To assess how many of the 336 padlock probe pairs were capable of hybridizing to wheat genomic DNA in a consistent and reproducible manner, we carried out duplicate hybridizations to two different Scorpion25 genomic DNA samples prepared from the same plant (Figure 4a). Replicate experiments indicated that, of the 336 padlock probe pairs, 125 (36%) showed either no or poor hybridization and were therefore removed from the subsequent analysis. The remaining 211 padlock probe pairs (64%) were used to screen 57 wheat lines, selected to represent both past and present UK germplasm, as well as foreign lines that might be expected to show increased levels of diversity compared with elite UK material. The 57 lines also included the two genomic DNA samples prepared from the same Scorpion25 plant, three ‘different’ lines of the variety ‘Mercia’ and two ‘different’ lines of the variety ‘Thatcher’. Following hybridization, scanning and data capture, as described in Experimental procedures, the Cy5/Cy3 log ratios were collated in an Excel spreadsheet (provided as Supplementary Data S3, see Supporting Information). To assess whether the performance of an individual padlock probe was influenced by the presence of numerous other padlock probes, we examined the genotype of the 57 lines for the Rht-B/D and Pinb-D1 probe sets. The ‘pooled’ results were the same as the ‘single’ locus results, suggesting that the presence of large numbers of padlock probes did not reduce the specificity of individual padlock probe pairs. However, again as described for the individual Pinb-D1 padlock probe pairs, the Pinb-D1f padlock probe pairs had a propensity to suggest that the Pinb-D1f mutant allele was also found when the ‘b’ or ‘d’ mutant was actually present.
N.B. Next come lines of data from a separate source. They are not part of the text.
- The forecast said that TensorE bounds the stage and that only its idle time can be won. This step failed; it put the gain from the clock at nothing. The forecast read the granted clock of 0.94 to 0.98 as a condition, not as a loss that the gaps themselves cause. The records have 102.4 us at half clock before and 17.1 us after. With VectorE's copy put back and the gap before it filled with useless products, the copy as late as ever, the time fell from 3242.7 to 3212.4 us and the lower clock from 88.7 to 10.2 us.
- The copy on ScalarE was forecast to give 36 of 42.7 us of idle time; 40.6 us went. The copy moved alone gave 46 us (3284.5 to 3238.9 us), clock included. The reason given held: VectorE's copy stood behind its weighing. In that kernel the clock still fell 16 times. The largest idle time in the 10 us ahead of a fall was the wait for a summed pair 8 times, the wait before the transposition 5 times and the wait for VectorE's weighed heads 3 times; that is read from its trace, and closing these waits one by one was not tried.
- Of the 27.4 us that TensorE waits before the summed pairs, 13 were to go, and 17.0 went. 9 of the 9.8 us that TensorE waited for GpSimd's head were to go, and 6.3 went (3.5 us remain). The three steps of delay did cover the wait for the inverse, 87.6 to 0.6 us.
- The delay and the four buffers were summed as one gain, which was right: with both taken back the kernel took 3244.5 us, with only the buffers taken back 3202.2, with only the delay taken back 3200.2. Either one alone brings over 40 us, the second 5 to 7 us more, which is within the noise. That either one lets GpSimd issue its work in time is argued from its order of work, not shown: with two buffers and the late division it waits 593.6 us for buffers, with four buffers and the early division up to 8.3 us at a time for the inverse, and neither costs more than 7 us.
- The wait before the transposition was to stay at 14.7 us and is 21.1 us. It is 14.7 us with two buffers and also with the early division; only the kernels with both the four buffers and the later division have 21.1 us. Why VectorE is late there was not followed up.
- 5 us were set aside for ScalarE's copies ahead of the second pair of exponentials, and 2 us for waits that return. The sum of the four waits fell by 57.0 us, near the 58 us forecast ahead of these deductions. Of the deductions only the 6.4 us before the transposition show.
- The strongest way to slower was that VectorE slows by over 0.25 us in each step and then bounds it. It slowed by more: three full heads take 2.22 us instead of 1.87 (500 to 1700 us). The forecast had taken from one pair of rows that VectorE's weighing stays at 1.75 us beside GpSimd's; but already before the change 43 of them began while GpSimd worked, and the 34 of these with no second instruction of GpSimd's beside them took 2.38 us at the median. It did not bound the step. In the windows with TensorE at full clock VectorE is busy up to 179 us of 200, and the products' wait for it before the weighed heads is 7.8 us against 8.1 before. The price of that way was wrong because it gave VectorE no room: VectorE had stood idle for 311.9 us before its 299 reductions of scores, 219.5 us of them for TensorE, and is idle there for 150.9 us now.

However, this result was easily compensated for during the scoring of the dataset.

Figure 4.

Examples of the use of padlock probes to screen: (a) replicate Scorpion25 genomic DNA with 211 padlock probe pairs; and (b) the allele content of the starch synthase locus on chromosome 7A in 40 wheat lines. In (a), the log10 cyanine-5/cyanine-3 (Cy5/Cy3) ratios of the 211 padlock probe pairs for two independently prepared genomic DNAs, obtained from the same plant, were compared. (b) Log10 Cy5/Cy3 ratio for the starch synthase padlock probe (probe number PS00073) when used to screen 40 wheat lines. For the starch synthase gene padlock probe pairs, a range of at least 2 log10 units separated the two allele scores.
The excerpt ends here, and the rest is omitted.